Quantum dot microlasers, as multifunctional optical source components, are of great importance for full-color high-pixel display, miniaturized coherent lighting, and on-chip integrated photonic and electronic circuits. Since the first synthesis of colloidal quantum dots (CQD) in the 1990s, motivation to realize high-performance low-cost CQD micro-/nanolasers has been a driving force for more than three decades. However, the low packing density, inefficient coupling of CQDs with optical cavities, and the poor thermal stability of miniaturized complex systems make it challenging to achieve practical CQD micro-/nanolasers, especially to combine the continuous working ability at high temperatures and the low-cost potential with mass-produced synthesis technologies. Herein, we developed close-packed CQD-assembled microspheres and embedded them in a silica matrix through the rapid self-aggregation and solidification of CdSe/ZnS CQD. This technology addresses the core issues of photoluminescence (PL) quenching effect and low optical gain in traditional CQD laser research. High-efficiency low-threshold CQD microlasers are demonstrated together with long-playing (40 min) working stability even at 450 K under pulsed laser excitation, which is the highest operational temperature for CQD lasers. Moreover, single-mode CQD microlasers are obtained with tunable wavelengths across the entire visible spectral range. The chemosynthesis process supports the mass-produced potential of high-density integrated CQD microlasers, promoting CQD-based low-cost high-temperature microdevices.

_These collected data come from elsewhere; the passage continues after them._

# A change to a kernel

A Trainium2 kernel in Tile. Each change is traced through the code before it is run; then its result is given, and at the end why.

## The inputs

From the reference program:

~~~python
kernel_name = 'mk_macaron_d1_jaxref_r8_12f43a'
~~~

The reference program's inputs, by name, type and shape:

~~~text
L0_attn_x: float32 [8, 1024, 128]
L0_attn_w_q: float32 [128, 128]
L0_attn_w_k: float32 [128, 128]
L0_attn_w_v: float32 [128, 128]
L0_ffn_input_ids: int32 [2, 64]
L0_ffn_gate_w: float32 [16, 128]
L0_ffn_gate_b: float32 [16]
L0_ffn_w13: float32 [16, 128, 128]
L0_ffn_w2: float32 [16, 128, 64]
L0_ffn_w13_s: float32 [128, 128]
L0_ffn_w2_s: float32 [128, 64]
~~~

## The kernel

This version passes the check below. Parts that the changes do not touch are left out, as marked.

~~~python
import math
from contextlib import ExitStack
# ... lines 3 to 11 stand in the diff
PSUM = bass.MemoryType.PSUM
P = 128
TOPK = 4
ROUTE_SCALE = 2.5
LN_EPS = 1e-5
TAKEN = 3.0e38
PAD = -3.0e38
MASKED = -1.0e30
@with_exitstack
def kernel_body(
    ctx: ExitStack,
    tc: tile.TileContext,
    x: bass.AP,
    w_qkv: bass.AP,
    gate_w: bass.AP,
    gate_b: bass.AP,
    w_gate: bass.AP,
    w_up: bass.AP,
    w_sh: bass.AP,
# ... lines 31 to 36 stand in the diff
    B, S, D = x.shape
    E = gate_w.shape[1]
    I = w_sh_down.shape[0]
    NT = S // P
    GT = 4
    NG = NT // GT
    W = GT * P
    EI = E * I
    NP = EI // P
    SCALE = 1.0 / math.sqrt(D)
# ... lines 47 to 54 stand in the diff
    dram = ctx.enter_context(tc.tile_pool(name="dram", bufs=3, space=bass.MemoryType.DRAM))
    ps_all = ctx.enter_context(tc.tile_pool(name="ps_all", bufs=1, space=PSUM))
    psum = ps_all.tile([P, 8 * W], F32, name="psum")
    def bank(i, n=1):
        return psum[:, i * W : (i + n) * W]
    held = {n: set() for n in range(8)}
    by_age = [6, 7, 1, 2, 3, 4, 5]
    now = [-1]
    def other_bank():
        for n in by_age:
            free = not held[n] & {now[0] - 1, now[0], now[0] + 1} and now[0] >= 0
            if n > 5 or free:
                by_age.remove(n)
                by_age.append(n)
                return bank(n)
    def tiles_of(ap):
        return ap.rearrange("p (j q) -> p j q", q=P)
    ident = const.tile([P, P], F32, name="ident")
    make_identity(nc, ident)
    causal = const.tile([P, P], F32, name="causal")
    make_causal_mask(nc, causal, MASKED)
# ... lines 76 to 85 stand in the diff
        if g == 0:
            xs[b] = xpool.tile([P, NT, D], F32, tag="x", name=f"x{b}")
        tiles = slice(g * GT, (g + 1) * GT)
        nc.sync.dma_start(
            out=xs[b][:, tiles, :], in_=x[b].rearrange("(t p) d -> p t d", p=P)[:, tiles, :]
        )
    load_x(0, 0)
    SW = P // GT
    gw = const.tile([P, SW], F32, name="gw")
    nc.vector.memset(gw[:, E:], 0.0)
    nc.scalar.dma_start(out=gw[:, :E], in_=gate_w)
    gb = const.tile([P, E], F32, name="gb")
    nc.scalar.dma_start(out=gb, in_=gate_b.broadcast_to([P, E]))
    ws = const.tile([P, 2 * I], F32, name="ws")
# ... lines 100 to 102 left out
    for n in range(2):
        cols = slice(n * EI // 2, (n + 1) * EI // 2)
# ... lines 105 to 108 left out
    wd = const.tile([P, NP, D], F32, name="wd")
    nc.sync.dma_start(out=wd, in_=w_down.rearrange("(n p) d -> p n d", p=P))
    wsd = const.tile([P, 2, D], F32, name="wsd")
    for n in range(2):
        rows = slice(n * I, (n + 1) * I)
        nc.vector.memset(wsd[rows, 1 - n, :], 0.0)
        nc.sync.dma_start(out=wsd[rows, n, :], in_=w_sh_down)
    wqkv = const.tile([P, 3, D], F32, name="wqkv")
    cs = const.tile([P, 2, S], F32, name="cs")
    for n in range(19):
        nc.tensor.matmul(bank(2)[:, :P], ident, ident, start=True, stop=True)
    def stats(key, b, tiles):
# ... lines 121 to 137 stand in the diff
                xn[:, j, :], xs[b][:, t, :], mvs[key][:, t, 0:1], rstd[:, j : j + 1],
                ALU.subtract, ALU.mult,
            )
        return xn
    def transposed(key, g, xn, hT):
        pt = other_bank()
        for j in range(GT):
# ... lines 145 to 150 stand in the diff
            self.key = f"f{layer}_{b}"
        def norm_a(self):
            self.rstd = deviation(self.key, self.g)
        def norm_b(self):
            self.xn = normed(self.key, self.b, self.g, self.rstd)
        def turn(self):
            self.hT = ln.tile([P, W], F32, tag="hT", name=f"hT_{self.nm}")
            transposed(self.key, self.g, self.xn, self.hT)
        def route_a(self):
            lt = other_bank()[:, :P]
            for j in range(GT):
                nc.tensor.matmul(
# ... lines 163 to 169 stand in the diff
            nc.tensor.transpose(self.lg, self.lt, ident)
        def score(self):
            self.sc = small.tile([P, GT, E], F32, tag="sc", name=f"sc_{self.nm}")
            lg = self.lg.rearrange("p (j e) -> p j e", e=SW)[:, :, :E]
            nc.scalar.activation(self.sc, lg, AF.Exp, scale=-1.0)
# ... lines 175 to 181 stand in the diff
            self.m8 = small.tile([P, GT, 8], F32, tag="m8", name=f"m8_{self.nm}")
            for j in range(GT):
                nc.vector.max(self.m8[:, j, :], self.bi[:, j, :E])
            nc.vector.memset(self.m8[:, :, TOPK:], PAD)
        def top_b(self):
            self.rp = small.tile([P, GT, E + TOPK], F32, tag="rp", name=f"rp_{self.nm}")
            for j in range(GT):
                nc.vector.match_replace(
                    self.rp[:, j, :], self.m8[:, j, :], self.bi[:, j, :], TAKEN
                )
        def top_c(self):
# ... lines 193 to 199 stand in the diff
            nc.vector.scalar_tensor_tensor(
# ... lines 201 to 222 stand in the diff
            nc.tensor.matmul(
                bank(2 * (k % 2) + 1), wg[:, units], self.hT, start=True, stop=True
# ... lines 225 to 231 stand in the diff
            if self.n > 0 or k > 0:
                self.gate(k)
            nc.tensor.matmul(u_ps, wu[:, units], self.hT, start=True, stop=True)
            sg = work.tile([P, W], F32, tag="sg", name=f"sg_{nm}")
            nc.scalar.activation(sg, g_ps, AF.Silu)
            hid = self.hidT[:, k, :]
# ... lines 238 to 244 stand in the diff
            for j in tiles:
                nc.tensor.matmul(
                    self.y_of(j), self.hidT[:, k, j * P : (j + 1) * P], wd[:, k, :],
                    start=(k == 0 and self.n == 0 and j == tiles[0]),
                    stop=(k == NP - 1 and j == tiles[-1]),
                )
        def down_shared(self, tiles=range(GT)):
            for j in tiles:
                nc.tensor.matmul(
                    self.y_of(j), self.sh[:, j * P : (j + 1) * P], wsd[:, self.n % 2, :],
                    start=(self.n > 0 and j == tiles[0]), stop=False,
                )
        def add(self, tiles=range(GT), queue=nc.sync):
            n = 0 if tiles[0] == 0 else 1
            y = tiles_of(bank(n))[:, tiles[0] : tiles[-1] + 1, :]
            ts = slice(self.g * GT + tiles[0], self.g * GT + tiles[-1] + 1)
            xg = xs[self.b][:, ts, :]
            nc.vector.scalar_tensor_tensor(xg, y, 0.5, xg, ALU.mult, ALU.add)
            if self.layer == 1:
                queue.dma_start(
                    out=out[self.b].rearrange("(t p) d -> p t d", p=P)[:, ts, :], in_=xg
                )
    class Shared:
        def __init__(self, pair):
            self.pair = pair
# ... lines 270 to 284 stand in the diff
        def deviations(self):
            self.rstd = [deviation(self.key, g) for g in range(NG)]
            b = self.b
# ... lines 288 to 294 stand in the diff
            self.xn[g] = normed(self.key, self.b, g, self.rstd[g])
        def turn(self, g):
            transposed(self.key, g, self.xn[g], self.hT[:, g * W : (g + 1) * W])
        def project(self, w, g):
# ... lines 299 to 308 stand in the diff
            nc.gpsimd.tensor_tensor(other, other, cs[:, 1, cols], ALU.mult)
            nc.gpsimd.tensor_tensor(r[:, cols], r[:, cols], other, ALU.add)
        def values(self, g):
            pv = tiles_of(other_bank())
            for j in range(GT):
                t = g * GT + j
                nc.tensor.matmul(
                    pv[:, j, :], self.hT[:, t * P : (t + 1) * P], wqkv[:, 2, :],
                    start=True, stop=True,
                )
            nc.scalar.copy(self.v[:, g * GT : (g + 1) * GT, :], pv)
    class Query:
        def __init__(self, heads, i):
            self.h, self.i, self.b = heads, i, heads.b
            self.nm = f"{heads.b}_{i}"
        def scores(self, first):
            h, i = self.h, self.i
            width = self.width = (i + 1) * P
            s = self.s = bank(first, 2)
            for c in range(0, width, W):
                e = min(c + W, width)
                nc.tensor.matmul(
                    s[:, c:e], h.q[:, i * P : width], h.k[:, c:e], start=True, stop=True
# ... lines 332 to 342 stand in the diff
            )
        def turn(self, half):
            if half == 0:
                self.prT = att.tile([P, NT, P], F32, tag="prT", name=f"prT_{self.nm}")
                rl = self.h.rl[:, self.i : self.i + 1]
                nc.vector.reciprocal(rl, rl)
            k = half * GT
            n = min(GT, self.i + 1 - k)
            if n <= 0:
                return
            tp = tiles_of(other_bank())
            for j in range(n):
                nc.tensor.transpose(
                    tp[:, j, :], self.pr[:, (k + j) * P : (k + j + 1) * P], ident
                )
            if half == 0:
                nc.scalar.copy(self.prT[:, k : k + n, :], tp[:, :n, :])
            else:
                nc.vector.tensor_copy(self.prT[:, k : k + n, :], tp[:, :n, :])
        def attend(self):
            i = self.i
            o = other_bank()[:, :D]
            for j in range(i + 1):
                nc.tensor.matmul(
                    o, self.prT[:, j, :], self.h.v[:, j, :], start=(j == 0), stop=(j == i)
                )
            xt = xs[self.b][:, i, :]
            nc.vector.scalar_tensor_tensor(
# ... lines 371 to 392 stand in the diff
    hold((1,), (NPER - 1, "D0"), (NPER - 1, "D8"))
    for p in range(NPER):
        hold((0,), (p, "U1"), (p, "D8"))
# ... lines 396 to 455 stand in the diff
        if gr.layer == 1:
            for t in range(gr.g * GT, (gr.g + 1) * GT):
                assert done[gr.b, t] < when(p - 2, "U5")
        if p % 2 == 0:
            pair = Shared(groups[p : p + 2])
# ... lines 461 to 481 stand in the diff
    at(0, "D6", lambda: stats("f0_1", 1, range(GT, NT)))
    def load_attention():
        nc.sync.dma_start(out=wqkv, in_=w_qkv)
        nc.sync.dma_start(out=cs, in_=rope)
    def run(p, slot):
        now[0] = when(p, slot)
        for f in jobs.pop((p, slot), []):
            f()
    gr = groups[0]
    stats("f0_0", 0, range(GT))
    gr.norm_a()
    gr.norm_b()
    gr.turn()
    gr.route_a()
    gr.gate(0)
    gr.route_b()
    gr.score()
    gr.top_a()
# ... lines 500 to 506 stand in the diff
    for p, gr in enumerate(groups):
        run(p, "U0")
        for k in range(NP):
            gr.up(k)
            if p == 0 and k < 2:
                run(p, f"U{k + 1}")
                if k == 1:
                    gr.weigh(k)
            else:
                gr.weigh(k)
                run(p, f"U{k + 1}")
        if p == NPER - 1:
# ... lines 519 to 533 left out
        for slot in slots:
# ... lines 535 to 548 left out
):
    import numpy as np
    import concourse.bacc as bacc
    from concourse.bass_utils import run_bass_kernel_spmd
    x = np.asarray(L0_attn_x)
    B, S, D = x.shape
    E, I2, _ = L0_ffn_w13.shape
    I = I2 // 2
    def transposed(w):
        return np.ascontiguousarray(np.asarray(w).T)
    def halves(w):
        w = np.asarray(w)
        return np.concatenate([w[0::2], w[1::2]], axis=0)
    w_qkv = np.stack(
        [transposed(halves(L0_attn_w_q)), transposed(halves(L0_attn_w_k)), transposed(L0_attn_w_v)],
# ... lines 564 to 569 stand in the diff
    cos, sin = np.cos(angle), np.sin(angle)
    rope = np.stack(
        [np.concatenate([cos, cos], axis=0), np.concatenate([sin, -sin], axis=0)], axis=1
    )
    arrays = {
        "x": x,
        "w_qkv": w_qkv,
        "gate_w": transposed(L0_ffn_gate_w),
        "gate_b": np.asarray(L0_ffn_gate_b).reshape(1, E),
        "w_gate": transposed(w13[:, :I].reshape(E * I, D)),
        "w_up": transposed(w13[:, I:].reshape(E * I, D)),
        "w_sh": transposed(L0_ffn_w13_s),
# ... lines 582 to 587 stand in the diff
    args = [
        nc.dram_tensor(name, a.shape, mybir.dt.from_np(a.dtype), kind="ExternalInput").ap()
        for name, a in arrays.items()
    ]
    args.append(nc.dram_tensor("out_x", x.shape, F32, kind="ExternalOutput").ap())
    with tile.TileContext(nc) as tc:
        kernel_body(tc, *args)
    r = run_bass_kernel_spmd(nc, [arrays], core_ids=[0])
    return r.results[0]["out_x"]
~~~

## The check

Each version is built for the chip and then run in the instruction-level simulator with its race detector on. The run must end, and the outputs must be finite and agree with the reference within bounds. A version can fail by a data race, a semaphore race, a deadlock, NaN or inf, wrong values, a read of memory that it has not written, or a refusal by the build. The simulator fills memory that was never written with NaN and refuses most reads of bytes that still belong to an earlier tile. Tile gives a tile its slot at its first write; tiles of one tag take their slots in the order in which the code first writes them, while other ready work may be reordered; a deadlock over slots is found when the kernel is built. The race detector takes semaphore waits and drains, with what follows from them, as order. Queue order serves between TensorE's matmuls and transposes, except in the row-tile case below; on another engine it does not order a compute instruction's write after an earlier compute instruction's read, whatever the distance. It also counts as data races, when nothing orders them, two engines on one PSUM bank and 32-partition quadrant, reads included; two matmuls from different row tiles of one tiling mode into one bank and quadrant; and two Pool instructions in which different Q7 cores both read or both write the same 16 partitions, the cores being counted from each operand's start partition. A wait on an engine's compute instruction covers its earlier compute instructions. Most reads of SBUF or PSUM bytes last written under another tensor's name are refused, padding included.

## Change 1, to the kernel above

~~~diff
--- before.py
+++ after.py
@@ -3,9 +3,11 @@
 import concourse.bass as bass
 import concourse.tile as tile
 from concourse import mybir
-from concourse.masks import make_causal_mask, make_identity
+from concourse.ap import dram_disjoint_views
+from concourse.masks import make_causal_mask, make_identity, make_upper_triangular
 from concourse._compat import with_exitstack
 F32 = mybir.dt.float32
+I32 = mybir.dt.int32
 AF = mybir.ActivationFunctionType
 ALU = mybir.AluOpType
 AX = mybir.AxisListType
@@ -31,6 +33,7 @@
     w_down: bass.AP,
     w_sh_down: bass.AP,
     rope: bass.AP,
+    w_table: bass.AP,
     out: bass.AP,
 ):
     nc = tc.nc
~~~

量子点微激光器作为多功能光源组件，对于全色高像素显示器，小型化相干照明以及片上集成光子和电子电路非常重要。自1990年代首次合成胶体量子点（CQD）以来，实现高性能，低成本CQD微型/纳米激光器的动力已超过三十年。但是，低填充密度，CQD与光学腔的耦合效率低以及小型复杂系统的热稳定性差，因此要实现实用的CQD微米/纳米激光器特别是将高温下的连续工作能力与低温条件结合起来具有挑战性。大量生产的合成技术具有成本潜力。在此处，我们开发了紧密堆积的CQD组装微球，并通过CdSe / ZnS CQD的快速自聚集和固化将它们嵌入二氧化硅基质中。该技术解决了传统CQD激光器研究中的光致发光（PL）猝灭效应和低光学增益的核心问题。演示了高效低阈值CQD微型激光器以及即使在450 K下在脉冲激光激发下仍可长时间（40分钟）工作的稳定性，这是CQD激光器的最高工作温度。此外，获得的单模CQD微激光器具有在整个可见光谱范围内可调的波长。化学合成过程支持高密度集成CQD微激光器的大规模生产潜力，促进了基于CQD的低成本高温微器件的发展。